В общем-то, если без фанатизма, можно и согласиться. Продюсер на это закрывал глаза – даже в концертный день. Сам ведь из бывших лабухов. Герыч же держал удар – мама не горюй! Про него рассказывали, что, даже набравшись по самые брови, он был способен молотить на своем басу без единой лажовой ноты. Даже и не подумаешь, что под мухой. И только когда снимал с плеча гитару, обнаруживалось, что он лыка не вяжет…
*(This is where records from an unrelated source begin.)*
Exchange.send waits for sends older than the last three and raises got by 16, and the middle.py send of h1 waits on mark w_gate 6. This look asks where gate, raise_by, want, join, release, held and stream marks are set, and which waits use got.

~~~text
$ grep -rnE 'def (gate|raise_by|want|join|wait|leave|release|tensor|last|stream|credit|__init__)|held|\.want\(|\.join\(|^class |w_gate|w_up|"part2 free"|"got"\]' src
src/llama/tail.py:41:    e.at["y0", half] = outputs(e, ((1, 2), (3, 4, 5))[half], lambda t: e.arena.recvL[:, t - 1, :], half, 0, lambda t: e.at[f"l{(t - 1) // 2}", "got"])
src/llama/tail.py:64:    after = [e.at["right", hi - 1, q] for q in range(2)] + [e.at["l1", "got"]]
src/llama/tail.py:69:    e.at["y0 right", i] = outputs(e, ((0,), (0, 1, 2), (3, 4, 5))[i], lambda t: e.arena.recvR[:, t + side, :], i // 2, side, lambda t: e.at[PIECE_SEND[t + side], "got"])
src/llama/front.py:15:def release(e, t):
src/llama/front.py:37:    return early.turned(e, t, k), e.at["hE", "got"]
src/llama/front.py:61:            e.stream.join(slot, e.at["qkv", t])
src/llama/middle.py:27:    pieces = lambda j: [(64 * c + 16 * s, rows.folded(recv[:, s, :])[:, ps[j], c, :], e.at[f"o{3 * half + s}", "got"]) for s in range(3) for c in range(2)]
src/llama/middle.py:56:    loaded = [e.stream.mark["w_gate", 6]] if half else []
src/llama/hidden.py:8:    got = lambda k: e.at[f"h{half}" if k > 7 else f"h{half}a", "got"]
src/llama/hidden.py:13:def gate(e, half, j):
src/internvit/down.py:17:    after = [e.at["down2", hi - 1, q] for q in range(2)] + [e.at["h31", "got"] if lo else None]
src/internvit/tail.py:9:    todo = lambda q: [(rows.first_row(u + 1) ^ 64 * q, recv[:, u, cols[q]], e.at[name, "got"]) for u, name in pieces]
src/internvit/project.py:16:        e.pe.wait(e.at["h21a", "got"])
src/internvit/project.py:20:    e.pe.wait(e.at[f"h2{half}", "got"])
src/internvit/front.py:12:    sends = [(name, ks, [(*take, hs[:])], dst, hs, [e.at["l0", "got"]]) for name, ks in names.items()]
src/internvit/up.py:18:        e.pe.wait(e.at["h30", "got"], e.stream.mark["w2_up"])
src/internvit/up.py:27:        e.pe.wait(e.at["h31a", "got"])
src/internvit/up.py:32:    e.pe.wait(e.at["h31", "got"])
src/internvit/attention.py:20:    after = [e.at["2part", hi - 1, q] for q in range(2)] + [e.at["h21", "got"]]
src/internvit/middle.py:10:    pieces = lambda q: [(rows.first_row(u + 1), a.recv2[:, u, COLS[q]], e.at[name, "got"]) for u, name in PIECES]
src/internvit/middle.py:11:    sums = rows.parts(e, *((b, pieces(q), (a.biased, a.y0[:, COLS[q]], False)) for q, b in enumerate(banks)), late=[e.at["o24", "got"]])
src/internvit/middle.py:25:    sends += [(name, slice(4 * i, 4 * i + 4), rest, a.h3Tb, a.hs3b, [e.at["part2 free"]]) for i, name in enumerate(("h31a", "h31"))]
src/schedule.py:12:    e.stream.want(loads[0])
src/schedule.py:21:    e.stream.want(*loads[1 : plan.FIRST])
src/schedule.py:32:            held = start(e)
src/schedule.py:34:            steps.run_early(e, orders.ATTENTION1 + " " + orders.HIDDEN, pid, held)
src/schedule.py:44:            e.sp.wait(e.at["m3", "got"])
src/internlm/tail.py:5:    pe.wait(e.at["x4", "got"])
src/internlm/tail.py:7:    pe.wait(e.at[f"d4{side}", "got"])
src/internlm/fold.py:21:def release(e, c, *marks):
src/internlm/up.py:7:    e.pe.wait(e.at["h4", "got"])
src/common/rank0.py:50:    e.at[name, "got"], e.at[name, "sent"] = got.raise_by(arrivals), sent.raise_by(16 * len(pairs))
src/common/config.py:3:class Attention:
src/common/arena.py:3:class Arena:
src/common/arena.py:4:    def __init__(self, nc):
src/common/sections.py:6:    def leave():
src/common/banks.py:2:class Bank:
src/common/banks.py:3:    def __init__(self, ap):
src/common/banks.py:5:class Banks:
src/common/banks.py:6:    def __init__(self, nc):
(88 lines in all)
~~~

Впрочем, по его же словам, все это происходило во времена буйной юности, теперь он уже себе такого завода не позволял. Так что можно и вдарить по пивку…

Они покинули номер и рука об руку спустились на лифте в холл первого этажа.

Физиономия у Герыча сделалась почти благостной – и не подумаешь, что десять минут назад его колотил непонятный нервяк.

Протопали мимо ресепшена и ткнулись в двери с табличкой «Кафе».

Бар как бар – таких по стране сотни тысяч, если не миллионы. Единственное отличие от большинства подобных заведений – зеркальный потолок, визуально делающий помещение вдвое выше. Стойка – совершенно стандартная, за ней не менее стандартная барменша, средних лет жгучая брюнетка кавказского типа, довольно объемистых форм, как у многих общепитовских дамочек. На белой блузке визитка с именем. Диляра.